Aim of the exercise: Your answer should be an exact copy of the lines from the start of the entries to the line containing "x = jax.random.normal(ks[0], (B, N, D), dtype=jnp.float32)", both included.

Source records
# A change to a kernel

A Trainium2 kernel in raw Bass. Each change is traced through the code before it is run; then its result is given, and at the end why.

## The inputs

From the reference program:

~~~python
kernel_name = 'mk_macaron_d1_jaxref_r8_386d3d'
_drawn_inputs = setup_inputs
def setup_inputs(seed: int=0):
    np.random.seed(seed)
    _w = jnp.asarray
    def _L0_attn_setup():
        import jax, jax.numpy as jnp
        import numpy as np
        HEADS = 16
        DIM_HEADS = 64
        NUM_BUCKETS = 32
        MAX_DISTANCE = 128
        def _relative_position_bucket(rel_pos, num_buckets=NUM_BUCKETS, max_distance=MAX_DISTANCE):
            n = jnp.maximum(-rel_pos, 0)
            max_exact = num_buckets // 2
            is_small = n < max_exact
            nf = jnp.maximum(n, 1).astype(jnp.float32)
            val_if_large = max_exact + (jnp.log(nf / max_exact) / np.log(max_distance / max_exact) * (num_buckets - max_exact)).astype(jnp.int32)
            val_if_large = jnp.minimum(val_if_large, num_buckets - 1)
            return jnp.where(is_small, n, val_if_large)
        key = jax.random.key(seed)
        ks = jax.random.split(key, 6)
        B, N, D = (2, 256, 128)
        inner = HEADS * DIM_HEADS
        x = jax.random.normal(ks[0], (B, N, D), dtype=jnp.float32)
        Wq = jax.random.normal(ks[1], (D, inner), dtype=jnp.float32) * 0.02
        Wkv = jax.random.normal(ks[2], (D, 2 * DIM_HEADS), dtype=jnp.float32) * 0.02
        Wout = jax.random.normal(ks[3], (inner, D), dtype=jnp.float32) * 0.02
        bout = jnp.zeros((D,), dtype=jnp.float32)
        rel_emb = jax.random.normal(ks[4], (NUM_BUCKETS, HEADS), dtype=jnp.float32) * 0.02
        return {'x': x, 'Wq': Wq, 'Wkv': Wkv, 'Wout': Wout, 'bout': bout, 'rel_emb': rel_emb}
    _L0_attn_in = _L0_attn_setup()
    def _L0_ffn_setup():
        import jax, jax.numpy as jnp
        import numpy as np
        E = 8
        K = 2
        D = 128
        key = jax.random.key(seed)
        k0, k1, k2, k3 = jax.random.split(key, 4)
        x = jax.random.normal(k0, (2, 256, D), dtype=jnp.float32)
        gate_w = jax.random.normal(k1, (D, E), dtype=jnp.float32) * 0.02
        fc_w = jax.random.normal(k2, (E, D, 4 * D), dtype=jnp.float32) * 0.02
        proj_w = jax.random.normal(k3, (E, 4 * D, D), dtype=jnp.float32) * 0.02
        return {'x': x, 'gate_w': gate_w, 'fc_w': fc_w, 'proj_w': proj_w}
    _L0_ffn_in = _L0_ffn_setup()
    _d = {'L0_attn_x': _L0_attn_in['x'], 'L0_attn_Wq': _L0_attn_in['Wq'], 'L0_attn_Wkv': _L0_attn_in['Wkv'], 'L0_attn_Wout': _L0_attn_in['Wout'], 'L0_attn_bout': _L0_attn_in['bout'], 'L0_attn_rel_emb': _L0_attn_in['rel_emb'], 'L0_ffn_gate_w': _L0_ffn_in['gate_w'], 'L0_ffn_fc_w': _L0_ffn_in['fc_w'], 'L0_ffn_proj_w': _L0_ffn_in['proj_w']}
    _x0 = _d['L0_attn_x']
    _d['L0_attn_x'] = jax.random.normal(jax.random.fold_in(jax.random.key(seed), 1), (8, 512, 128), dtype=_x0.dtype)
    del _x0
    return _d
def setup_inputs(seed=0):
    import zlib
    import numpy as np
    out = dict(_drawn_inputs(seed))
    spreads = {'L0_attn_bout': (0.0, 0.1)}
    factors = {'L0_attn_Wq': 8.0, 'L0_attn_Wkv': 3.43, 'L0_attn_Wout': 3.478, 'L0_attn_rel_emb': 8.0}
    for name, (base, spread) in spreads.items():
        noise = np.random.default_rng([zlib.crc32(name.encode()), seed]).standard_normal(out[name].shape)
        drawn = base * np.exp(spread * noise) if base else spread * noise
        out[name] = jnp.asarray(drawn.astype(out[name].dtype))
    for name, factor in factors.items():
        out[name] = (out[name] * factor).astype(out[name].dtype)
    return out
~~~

Expected answer:
# A change to a kernel

A Trainium2 kernel in raw Bass. Each change is traced through the code before it is run; then its result is given, and at the end why.

## The inputs

From the reference program:

~~~python
kernel_name = 'mk_macaron_d1_jaxref_r8_386d3d'
_drawn_inputs = setup_inputs
def setup_inputs(seed: int=0):
    np.random.seed(seed)
    _w = jnp.asarray
    def _L0_attn_setup():
        import jax, jax.numpy as jnp
        import numpy as np
        HEADS = 16
        DIM_HEADS = 64
        NUM_BUCKETS = 32
        MAX_DISTANCE = 128
        def _relative_position_bucket(rel_pos, num_buckets=NUM_BUCKETS, max_distance=MAX_DISTANCE):
            n = jnp.maximum(-rel_pos, 0)
            max_exact = num_buckets // 2
            is_small = n < max_exact
            nf = jnp.maximum(n, 1).astype(jnp.float32)
            val_if_large = max_exact + (jnp.log(nf / max_exact) / np.log(max_distance / max_exact) * (num_buckets - max_exact)).astype(jnp.int32)
            val_if_large = jnp.minimum(val_if_large, num_buckets - 1)
            return jnp.where(is_small, n, val_if_large)
        key = jax.random.key(seed)
        ks = jax.random.split(key, 6)
        B, N, D = (2, 256, 128)
        inner = HEADS * DIM_HEADS
        x = jax.random.normal(ks[0], (B, N, D), dtype=jnp.float32)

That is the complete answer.